Indian film score composer

Shaan Rahman (born 30 December 1979) is an Indian composer and singer, best known for his compositions in the Malayalam film industry. Shaan made his debut as a music director in the 2009 film Ee Pattanathil Bhootham directed by Johny Antony. He got the chance to work in the film after the wide acceptance and popularity of his 2008 music album "Coffee at MG Road" which he did along with his friend, singer and director Vineeth Sreenivasan.

Vineeth invited him to work in his directorial debut film Malarvaadi Arts Club (2010).

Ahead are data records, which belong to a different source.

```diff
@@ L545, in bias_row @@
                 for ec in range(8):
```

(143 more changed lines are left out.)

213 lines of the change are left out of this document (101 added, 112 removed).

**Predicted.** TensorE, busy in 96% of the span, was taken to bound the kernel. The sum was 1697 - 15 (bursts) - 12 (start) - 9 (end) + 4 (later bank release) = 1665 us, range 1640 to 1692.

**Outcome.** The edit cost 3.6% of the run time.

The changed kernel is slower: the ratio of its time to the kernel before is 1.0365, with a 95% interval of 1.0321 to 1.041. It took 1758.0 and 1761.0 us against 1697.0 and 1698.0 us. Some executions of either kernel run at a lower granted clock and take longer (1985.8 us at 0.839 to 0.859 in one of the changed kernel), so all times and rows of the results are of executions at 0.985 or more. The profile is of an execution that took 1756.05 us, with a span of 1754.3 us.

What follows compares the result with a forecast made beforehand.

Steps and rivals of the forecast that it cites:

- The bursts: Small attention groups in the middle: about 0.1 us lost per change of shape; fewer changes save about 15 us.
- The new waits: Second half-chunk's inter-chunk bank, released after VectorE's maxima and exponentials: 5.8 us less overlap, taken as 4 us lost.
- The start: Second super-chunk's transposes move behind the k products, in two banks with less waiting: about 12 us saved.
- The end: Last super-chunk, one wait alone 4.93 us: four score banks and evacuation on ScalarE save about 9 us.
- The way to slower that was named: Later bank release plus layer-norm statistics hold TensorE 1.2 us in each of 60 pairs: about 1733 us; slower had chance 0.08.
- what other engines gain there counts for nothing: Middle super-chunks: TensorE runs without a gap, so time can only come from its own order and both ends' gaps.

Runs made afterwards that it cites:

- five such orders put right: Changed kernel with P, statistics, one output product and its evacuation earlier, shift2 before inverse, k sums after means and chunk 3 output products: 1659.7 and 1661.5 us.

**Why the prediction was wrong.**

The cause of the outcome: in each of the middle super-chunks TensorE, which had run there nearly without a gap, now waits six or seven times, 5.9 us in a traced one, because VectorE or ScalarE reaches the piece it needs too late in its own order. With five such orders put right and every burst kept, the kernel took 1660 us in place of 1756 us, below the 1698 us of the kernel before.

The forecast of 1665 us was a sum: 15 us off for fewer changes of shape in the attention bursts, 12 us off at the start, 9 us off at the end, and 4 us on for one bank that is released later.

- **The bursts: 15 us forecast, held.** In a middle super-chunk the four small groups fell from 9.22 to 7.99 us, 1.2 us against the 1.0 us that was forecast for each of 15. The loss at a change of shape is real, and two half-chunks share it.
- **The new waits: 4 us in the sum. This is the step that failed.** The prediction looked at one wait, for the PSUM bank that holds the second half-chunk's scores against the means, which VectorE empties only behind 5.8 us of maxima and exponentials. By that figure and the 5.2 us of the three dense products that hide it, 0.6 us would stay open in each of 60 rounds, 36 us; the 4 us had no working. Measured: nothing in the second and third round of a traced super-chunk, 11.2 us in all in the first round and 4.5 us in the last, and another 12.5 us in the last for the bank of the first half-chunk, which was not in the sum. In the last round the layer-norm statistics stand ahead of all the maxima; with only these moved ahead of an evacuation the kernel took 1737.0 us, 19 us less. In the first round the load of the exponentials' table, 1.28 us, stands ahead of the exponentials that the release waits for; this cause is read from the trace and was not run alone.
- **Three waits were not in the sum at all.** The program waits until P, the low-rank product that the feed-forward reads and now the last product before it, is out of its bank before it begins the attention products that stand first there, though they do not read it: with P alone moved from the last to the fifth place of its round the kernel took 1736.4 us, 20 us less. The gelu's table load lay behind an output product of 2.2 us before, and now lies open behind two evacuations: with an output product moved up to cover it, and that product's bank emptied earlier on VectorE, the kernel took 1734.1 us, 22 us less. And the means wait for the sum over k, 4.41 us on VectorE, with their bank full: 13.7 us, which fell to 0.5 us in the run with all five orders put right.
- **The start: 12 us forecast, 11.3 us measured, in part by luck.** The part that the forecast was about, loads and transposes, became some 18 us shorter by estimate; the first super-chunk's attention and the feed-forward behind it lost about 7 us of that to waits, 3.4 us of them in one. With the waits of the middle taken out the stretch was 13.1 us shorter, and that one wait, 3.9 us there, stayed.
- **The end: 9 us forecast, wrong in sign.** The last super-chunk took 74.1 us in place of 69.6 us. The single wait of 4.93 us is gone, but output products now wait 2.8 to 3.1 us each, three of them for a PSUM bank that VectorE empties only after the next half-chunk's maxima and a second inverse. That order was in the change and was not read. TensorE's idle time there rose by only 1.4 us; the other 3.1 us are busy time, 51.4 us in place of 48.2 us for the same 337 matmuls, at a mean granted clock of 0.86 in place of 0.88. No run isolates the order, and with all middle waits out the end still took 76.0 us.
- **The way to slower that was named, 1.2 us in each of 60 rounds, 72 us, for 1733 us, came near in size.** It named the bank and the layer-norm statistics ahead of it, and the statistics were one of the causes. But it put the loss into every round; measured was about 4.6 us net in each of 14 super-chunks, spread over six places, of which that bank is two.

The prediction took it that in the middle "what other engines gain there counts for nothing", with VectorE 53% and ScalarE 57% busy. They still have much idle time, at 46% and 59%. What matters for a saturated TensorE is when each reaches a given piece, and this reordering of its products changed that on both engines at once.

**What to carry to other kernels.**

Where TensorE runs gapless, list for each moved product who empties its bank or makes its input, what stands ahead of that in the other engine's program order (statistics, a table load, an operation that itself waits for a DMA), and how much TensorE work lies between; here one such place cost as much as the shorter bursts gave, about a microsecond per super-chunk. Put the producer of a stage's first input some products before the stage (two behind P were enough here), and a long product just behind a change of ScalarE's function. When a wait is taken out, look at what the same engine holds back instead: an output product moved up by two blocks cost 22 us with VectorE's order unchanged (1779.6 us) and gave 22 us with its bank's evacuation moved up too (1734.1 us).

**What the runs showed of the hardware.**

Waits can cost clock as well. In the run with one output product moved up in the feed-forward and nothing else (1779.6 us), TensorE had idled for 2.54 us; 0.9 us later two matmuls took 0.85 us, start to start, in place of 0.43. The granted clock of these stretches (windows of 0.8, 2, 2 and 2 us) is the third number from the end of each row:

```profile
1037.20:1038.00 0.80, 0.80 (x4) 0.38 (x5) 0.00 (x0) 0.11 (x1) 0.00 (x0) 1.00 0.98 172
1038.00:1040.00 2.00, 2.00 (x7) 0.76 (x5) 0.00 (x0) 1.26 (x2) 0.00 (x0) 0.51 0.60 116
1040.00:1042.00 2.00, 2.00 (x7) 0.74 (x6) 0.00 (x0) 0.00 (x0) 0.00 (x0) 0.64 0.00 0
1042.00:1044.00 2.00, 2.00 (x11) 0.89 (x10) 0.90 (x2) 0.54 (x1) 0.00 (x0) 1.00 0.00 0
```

Later on, Shaan has frequently collaborated with Vineeth in his films.

He has gained popularity with films such as Thattathin Marayathu (2012), Ormayundo Ee Mukham (2014), Aadu (2015),Oru Vadakkan Selfie (2015), Adi Kapyare Kootamani (2015), Vettah (2016), Jacobinte Swargarajyam (2016), Annmariya Kalippilaanu (2016), and the song Jimikki Kammal from the film Velipadinte Pusthakam (2017) gained nationwide acceptance with so many alternative versions of it being released online.

Shaan's third film as a music director was Thattathin Marayathu (2012), directed by Vineeth Sreenivasan. Its music was positively received by the public and composer M. Jayachandran went on to state that "Muthuchippi Poloru" was his favourite song of the year. In 2014, he made his Telugu debut with Saheba Subramanyam which is the remake of Thattathin Marayathu.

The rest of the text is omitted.